**Task objective**
Starting at the line that has "sp.wait_ge(s_out, 16)" and stopping after the line that has "act.wait_ge(s_m1, (OUT1 //", reproduce the listing below exactly; omit everything else.

= = =

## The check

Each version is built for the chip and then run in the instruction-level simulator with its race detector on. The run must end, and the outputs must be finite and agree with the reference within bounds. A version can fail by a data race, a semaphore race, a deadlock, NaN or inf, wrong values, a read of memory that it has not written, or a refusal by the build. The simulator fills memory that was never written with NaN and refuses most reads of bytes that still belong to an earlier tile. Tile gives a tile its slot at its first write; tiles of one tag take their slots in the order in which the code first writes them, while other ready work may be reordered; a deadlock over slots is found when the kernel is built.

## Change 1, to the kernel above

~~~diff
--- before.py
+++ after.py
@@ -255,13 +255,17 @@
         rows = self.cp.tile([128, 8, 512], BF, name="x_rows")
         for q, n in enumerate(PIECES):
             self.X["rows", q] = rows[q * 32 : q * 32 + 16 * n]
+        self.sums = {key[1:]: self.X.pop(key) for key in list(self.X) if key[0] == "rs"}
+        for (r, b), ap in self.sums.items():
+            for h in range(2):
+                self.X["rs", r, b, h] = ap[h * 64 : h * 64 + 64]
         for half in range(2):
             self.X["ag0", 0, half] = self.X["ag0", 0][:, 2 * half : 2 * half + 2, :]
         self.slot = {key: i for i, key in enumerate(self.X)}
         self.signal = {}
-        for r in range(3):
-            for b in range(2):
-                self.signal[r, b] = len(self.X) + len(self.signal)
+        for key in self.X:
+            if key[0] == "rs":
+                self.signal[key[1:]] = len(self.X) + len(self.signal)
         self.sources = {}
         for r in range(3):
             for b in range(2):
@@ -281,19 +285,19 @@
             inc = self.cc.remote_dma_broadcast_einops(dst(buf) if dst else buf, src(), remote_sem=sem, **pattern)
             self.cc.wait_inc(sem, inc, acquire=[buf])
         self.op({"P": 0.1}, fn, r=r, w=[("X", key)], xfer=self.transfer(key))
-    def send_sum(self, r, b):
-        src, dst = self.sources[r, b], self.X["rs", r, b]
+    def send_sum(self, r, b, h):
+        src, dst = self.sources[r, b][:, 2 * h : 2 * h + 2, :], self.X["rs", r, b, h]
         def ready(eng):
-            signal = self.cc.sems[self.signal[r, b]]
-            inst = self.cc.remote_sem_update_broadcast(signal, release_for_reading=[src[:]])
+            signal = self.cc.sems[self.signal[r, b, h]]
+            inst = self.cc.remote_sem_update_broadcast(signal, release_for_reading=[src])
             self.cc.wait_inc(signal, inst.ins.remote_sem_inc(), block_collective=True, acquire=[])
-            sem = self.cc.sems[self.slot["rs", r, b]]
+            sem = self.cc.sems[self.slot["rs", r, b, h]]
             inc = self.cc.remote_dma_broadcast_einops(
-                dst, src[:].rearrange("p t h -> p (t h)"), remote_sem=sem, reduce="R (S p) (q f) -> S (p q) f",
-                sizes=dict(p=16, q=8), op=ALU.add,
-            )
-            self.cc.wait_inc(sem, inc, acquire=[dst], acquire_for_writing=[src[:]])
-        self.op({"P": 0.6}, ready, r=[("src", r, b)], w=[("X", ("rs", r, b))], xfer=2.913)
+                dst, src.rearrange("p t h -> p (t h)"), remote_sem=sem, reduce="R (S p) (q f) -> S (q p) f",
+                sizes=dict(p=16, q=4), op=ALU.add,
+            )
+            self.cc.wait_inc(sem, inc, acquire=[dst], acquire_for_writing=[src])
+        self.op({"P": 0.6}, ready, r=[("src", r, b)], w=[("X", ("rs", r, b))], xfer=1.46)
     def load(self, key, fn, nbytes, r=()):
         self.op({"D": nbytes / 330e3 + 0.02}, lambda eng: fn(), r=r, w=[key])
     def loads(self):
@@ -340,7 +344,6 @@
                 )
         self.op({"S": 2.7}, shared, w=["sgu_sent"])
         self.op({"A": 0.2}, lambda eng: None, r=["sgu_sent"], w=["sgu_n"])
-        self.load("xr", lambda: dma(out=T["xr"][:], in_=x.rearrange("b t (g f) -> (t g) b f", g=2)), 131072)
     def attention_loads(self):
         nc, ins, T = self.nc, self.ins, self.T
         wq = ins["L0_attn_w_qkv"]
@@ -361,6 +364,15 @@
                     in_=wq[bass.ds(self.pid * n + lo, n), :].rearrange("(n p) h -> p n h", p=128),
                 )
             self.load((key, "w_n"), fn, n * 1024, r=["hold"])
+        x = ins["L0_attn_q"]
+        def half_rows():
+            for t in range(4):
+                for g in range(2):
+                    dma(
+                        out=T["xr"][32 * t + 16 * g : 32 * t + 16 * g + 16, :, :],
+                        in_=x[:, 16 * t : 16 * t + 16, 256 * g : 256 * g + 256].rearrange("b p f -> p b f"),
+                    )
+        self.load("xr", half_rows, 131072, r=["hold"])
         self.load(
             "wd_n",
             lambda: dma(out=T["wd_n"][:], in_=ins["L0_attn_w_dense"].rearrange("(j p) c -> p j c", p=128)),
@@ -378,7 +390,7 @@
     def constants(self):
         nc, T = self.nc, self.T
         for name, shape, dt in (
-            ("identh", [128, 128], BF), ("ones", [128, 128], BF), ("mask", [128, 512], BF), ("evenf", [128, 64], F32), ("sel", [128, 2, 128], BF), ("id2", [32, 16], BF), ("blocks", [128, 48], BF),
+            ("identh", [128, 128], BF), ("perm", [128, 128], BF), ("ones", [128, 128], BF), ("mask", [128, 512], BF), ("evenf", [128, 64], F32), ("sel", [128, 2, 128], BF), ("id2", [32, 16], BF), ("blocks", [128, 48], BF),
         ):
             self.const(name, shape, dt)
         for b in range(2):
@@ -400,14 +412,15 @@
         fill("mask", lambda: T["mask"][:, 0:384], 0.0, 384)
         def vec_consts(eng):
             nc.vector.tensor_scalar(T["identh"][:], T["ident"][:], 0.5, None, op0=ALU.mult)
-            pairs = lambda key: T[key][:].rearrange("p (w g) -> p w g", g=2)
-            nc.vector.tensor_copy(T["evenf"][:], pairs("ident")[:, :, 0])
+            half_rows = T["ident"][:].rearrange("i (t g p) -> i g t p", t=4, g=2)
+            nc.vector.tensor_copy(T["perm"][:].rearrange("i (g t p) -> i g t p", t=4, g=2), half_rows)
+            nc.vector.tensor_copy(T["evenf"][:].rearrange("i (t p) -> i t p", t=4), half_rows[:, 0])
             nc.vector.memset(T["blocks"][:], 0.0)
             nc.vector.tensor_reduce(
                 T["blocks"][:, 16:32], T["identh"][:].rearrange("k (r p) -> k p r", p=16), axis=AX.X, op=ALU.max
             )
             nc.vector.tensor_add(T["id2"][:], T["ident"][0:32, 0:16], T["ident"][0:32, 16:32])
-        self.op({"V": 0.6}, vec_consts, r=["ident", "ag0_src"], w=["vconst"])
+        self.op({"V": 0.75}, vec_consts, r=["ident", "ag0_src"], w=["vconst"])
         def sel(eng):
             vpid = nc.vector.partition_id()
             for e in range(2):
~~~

= = =

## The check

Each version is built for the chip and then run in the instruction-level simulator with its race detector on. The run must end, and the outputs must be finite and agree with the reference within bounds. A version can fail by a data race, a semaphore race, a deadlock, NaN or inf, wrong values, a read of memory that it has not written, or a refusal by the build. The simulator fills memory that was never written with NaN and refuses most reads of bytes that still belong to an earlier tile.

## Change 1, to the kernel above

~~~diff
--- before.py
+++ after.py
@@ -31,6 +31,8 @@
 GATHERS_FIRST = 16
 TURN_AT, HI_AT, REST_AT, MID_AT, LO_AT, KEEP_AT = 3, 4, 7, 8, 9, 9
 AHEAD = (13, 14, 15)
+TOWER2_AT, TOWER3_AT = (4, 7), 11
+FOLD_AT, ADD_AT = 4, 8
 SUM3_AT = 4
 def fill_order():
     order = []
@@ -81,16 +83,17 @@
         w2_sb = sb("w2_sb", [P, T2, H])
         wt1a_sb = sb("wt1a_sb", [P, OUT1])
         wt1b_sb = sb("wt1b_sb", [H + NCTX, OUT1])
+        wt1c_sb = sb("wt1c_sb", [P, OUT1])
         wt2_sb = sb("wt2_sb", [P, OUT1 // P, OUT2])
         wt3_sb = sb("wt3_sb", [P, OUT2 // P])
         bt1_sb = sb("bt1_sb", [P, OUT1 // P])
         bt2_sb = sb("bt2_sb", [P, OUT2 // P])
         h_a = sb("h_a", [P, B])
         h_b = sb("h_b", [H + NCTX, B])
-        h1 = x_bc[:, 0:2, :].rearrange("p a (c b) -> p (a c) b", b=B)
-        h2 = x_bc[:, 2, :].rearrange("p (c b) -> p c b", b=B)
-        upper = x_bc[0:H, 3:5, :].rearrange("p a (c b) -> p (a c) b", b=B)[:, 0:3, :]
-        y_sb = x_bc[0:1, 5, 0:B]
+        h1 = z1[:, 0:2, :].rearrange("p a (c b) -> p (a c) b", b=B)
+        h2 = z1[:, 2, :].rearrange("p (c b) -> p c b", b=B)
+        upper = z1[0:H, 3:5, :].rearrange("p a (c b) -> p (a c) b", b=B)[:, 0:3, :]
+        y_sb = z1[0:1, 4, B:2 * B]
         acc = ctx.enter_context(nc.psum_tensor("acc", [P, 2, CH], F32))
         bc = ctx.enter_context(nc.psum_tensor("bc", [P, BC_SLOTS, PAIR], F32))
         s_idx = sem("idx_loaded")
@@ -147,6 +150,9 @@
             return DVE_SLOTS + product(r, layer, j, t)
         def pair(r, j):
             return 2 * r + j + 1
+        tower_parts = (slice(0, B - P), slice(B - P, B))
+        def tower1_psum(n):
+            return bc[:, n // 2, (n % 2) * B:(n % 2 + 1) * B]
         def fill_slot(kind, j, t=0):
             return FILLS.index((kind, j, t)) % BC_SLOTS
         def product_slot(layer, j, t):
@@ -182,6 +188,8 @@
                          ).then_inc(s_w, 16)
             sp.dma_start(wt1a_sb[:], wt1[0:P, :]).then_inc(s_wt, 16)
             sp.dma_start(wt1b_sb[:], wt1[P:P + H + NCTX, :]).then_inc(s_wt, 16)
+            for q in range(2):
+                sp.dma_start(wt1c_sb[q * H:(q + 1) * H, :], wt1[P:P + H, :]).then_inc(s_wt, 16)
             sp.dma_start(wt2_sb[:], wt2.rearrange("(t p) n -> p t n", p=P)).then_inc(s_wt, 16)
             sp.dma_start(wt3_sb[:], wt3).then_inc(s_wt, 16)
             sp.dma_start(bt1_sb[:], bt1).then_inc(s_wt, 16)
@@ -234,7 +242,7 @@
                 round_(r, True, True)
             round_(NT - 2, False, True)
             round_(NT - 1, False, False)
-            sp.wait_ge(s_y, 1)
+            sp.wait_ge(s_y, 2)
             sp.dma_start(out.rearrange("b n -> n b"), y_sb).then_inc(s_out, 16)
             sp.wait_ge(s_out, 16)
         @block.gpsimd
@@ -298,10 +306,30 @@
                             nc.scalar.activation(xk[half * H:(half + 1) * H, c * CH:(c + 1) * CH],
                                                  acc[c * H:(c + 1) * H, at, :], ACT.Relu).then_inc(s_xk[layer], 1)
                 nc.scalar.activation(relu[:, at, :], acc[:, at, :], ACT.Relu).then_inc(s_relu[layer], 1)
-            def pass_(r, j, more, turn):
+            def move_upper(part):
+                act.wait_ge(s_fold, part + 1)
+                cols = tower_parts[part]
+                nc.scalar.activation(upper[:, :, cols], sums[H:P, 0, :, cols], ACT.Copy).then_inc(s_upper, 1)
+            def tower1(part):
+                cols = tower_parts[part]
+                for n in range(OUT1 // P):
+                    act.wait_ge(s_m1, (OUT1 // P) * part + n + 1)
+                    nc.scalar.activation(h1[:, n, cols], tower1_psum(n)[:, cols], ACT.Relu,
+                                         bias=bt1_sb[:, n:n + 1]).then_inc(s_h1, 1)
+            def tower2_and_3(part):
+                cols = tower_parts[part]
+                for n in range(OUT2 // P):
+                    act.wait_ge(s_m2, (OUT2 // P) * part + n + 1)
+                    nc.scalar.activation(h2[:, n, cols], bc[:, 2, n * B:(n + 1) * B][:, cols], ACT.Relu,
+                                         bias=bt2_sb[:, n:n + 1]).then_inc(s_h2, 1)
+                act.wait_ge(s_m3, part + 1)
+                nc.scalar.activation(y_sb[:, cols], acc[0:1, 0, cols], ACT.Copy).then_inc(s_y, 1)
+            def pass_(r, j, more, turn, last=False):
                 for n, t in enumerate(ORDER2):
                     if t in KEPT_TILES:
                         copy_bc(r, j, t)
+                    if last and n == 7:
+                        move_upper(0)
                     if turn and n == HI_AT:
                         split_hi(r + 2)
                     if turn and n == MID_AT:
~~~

= = =

**Reply to the task**
             sp.wait_ge(s_out, 16)
         @block.gpsimd
@@ -298,10 +306,30 @@
                             nc.scalar.activation(xk[half * H:(half + 1) * H, c * CH:(c + 1) * CH],
                                                  acc[c * H:(c + 1) * H, at, :], ACT.Relu).then_inc(s_xk[layer], 1)
                 nc.scalar.activation(relu[:, at, :], acc[:, at, :], ACT.Relu).then_inc(s_relu[layer], 1)
-            def pass_(r, j, more, turn):
+            def move_upper(part):
+                act.wait_ge(s_fold, part + 1)
+                cols = tower_parts[part]
+                nc.scalar.activation(upper[:, :, cols], sums[H:P, 0, :, cols], ACT.Copy).then_inc(s_upper, 1)
+            def tower1(part):
+                cols = tower_parts[part]
+                for n in range(OUT1 // P):
+                    act.wait_ge(s_m1, (OUT1 // P) * part + n + 1)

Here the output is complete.